Diluter-Demand Oxygen Systems
Diluter-demand oxygen systems supply oxygen only when
the user inhales through the mask. An automix lever allows
the regulators to automatically mix cabin air and oxygen or
supply 100 percent oxygen, depending on the altitude. The
demand mask provides a tight seal over the face to prevent
dilution with outside air and can be used safely up to 40,000
feet. A pilot who has a beard or mustache should be sure it is
trimmed in a manner that will not interfere with the sealing
of the oxygen mask.
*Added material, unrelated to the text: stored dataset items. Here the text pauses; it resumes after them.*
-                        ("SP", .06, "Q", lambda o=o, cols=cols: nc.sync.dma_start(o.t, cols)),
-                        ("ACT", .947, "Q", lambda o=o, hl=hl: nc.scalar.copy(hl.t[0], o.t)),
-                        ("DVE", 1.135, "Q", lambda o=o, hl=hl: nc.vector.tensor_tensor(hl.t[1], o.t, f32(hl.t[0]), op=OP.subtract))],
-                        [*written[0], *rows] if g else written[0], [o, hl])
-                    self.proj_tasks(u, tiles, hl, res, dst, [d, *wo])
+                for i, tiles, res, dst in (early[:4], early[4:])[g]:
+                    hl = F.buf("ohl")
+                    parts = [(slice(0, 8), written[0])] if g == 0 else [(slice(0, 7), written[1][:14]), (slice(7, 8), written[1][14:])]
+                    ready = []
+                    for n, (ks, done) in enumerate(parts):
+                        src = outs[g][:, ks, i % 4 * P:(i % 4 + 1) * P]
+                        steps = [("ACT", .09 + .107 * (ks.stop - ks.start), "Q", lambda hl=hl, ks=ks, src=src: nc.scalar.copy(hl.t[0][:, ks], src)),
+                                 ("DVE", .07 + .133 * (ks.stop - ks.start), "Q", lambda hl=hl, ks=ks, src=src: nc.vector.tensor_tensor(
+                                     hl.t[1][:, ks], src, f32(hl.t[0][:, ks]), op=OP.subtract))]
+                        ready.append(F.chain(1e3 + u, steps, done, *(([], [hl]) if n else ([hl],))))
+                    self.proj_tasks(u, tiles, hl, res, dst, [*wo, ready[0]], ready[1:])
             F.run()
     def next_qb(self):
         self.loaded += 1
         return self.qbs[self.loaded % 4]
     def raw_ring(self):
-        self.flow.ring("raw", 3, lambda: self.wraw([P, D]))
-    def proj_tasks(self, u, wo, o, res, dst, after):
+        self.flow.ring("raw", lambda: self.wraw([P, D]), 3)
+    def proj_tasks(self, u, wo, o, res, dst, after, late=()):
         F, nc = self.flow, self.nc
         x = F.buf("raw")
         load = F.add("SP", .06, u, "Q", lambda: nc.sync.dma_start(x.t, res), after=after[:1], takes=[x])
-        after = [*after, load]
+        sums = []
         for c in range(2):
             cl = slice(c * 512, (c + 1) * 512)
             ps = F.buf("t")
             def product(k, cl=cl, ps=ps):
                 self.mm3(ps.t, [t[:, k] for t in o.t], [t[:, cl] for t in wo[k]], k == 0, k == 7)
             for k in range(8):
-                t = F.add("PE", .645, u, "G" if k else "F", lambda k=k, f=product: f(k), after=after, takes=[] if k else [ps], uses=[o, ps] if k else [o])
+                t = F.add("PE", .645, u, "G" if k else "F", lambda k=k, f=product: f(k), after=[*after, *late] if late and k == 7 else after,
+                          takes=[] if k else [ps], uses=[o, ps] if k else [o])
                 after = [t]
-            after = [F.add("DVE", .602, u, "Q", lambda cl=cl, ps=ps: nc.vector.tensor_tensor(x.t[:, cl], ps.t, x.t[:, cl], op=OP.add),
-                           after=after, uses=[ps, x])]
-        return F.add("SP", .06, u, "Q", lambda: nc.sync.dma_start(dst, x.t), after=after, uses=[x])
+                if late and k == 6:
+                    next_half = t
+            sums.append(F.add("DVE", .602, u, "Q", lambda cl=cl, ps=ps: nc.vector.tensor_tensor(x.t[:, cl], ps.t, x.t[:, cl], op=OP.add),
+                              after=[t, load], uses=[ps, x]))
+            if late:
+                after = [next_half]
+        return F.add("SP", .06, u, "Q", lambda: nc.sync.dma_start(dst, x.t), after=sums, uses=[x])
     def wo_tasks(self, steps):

The .t of the mask around the beard
or mustache should be checked on the ground for proper
sealing.

Pressure-Demand Oxygen Systems
Pressure-demand oxygen systems are similar to diluter
demand oxygen equipment, except that oxygen is supplied to
the mask under pressure at cabin altitudes above 34,000 feet.
Pressure-demand regulators create airtight and oxygen-tight
seals, but they also provide a positive pressure application of
oxygen to the mask face piece that allows the user's lungs
to be pressurized with oxygen. This feature makes pressure
demand regulators safe at altitudes above 40,000 feet. Some
systems may have a pressure demand mask with the regulator
attached directly to the mask, rather than mounted on the
instrument panel or other area within the flight deck. The
mask-mounted regulator eliminates the problem of a long
hose that must be purged of air before 100 percent oxygen
begins flowing into the mask.

Continuous-Flow Oxygen System
Continuous-flow oxygen systems are usually provided for
passengers. The passenger mask typically has a reservoir
bag, which collects oxygen from the continuous-flow oxygen
system during the time when the mask user is exhaling.
The oxygen collected in the reservoir bag allows a higher
aspiratory flow rate during the inhalation cycle, which
reduces the amount of air dilution. Ambient air is added to
the supplied oxygen during inhalation after the reservoir bag
oxygen supply is depleted. The exhaled air is released to the
cabin. [Figure 6-45]

Electrical Pulse-Demand Oxygen System
Portable electrical pulse-demand oxygen systems deliver
oxygen by detecting an individual's inhalation effort and
provide oxygen flow during the initial portion of inhalation.
Pulse demand systems do not waste oxygen during the
breathing cycle because oxygen is only delivered during
inhalation. Compared to continuous-flow systems, the pulsedemand
method of oxygen delivery can reduce the amount
of oxygen needed by 50–85 percent. Most pulse-demand
oxygen systems also incorporate an internal barometer
that automatically compensates for changes in altitude by
increasing the amount of oxygen delivered for each pulse as
altitude is increased. [Figure 6-46]

Continuous flow mask and rebreather bag.
Figure 6-45. Continuous flow mask and rebreather bag.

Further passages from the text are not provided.